Dans la lecture du mythe, « tout se passe comme si l’image provoquait naturellement le concept, comme si le signifiant fondait le signifié […] le mythe est une parole excessivement justifiée. »41. Nous

comprenons ici que le mythe a ceci de particulier, et c’est pourquoi il est très puissant, c’est qu’il se fait comprendre naturellement et ne nous fait pas nous poser de questions. Barthes poursuit plus loin en déclarant que « ce qui permet au lecteur de consommer le mythe innocemment, c’est qu’il ne voit pas en lui un système sémiologique, mais un système inductif : là où il n’y a aucune équivalence, il voit une sorte de procès causal : le signifiant et le signifié ont, à ses yeux, des rapports de nature. […] le consommateur du mythe prend la signification pour un système de faits : le mythe est lu comme un système factuel alors qu’il n’est qu’un système sémiologique. »42. Nous saisissons ici que ce qui fait un mythe

c’est sa manière de brouiller en sur-justifiant ce qu’il montre pour ne pas montrer ce qu’il ne montre pas.
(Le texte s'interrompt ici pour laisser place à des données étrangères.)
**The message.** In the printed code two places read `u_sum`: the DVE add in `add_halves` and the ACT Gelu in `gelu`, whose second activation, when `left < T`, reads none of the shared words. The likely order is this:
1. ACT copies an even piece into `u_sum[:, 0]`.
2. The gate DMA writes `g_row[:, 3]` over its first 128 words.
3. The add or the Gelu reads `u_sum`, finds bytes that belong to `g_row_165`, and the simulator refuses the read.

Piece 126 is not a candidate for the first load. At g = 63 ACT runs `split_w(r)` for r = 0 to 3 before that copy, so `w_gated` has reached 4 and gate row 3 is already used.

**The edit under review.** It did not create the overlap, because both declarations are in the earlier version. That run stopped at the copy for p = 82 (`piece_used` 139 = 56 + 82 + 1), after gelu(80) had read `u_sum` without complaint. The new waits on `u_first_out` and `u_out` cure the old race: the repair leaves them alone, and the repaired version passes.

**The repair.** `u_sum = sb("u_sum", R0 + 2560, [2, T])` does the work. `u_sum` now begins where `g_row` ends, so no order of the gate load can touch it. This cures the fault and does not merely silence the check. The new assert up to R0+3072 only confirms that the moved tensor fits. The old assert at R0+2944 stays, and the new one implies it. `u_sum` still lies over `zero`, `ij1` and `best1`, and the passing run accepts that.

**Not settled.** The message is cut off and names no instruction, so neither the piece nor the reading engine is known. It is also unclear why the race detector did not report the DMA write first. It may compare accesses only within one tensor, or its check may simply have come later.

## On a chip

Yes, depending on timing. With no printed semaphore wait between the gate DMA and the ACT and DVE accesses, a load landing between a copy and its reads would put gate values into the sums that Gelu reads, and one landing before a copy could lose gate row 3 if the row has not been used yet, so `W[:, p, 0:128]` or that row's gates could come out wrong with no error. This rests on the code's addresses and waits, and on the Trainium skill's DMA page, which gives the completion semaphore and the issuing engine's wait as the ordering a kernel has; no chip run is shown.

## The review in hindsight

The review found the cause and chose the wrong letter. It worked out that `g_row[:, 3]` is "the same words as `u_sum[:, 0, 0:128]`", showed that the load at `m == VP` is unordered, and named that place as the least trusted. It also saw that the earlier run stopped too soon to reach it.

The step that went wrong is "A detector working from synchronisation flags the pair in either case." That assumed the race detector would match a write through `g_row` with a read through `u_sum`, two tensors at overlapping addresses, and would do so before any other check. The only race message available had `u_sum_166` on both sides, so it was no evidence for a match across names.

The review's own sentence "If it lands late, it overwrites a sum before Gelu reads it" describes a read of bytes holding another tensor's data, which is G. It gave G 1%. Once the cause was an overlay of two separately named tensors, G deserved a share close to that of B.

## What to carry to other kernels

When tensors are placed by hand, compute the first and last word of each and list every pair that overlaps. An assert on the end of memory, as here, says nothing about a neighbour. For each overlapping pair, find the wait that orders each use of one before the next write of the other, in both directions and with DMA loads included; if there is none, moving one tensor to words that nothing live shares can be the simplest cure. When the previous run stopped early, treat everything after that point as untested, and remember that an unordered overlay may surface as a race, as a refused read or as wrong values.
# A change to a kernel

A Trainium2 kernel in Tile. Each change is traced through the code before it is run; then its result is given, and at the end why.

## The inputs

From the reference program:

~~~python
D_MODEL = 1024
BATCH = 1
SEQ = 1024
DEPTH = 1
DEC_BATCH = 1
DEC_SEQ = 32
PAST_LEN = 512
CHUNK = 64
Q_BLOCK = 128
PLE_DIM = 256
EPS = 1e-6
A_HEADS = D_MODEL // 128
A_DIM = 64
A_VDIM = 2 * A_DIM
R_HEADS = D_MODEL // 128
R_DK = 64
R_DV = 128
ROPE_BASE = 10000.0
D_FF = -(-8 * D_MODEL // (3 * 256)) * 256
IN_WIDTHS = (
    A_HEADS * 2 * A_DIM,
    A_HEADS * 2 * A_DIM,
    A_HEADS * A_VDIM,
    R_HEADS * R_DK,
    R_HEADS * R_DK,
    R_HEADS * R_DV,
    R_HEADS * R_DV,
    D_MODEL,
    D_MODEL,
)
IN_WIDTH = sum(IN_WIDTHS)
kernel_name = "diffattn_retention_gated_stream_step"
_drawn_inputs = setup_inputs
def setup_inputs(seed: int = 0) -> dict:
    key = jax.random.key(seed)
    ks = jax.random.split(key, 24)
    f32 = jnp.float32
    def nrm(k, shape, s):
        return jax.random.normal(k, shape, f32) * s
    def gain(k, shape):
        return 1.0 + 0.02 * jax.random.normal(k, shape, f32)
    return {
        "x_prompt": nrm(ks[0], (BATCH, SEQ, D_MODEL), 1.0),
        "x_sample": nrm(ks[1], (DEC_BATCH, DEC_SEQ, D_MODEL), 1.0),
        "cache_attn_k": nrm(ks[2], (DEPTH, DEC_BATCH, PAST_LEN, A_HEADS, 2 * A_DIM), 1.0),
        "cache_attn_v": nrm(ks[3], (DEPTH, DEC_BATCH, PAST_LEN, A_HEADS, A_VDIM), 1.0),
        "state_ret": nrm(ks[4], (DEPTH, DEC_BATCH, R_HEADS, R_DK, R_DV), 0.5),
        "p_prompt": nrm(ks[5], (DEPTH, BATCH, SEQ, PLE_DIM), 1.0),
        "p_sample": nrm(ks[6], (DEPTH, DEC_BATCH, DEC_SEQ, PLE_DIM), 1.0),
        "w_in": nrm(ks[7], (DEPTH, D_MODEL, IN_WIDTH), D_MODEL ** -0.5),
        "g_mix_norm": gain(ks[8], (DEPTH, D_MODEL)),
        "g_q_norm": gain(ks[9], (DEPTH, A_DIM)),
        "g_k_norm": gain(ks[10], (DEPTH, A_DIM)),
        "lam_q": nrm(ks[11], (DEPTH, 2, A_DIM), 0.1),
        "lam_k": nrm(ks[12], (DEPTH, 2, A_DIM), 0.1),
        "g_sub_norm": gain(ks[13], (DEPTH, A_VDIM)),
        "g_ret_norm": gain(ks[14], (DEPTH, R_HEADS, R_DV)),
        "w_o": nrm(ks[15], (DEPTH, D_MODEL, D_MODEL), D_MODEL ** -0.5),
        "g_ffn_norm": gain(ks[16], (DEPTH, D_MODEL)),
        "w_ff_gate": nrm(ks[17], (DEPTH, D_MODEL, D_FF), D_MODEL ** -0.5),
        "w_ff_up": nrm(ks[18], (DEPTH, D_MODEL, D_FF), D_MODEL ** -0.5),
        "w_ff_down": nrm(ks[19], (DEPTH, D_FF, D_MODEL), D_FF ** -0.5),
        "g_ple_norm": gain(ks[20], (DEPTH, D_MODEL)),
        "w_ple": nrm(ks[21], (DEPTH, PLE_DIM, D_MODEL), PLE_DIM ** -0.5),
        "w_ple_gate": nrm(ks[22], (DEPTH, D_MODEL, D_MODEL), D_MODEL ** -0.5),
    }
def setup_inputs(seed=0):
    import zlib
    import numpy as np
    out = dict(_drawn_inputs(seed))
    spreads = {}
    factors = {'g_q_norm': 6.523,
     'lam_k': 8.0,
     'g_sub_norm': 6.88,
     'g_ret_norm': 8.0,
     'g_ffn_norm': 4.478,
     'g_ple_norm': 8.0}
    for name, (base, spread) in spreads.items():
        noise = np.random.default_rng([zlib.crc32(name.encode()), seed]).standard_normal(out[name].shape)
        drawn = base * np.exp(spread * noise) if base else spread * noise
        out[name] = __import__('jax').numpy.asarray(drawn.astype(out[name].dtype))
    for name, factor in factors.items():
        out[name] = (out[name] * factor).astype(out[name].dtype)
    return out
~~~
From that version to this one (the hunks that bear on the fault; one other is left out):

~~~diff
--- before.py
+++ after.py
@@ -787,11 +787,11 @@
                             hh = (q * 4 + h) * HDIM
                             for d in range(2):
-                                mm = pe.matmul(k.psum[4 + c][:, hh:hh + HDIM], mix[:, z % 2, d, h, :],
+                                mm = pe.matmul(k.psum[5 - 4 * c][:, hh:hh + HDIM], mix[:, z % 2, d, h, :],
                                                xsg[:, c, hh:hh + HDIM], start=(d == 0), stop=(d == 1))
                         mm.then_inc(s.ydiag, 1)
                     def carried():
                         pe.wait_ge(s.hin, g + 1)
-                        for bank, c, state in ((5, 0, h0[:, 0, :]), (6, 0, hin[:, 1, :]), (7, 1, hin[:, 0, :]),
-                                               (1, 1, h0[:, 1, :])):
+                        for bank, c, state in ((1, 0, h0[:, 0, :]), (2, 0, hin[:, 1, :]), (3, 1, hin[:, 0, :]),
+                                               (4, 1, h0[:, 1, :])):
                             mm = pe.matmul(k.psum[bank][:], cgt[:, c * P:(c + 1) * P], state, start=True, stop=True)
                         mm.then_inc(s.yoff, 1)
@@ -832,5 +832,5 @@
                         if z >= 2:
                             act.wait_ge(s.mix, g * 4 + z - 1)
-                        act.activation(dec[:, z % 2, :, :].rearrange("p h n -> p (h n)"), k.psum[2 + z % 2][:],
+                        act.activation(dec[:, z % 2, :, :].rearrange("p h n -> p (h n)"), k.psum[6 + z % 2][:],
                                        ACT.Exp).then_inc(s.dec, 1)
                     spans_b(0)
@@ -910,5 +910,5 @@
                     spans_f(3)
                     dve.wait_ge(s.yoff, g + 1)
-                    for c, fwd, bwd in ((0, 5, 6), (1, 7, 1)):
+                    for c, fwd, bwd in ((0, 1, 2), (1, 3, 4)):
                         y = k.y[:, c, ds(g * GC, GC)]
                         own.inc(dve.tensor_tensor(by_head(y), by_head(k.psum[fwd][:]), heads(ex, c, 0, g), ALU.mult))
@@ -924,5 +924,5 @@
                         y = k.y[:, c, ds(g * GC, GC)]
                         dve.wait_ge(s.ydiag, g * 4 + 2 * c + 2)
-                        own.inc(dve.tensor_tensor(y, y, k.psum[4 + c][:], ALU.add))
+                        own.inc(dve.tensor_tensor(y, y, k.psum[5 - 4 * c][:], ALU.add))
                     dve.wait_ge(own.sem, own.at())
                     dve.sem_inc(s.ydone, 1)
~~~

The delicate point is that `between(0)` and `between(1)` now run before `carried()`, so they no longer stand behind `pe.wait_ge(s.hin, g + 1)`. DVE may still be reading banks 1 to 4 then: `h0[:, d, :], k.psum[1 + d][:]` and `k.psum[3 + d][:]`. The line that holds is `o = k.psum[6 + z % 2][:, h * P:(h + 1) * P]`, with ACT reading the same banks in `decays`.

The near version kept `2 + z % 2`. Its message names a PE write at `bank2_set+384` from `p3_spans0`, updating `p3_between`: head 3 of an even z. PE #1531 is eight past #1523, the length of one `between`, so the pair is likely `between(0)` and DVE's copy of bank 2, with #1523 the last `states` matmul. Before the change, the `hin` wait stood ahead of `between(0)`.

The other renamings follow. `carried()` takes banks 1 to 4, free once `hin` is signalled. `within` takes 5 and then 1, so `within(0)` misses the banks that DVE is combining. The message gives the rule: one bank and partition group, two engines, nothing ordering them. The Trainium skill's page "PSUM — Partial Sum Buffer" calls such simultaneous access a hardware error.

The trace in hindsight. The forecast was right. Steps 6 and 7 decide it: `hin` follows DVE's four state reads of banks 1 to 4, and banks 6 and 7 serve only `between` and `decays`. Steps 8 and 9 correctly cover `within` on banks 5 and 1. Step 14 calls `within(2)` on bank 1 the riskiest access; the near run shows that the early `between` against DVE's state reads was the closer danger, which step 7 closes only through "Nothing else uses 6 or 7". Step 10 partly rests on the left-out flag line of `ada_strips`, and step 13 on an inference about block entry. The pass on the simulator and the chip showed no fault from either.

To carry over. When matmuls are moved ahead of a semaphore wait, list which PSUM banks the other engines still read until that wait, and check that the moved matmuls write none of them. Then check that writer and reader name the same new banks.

Le mythe repose sur un système de signes, tiré du langage et dont la signification est naturalisée, c’est-à-dire composée avec vraisemblance, si bien d’ailleurs que l’on prend pour vrai ce qui est présent dans le mythe comme un fait scientifique ou historique.

Le mythe au contraire de l’inquiétante-étrangeté est sur- justifié. C’est parce qu’il brouille le signifiant et le signifié dans un excès de justification que la fiction est naturalisée et que nous perdons notre sens critique. Nous ne sommes plus capables d’identifier que l’image que nous regardons sur la Une de tel ou tel journal ,repose en réalité sur un système sémiologique et prenons pour vrai ce qui nous est présenté sans pouvoir identifier les différents éléments de l’image et donc du message. Il ne s’agit plus de jouer sur les non-dits, tous les éléments de la composition sont présents, cependant c’est en sur-justifiant que le mythe masque ce qu’il ne veut pas dire et oriente vers le message qu’il veut faire passer.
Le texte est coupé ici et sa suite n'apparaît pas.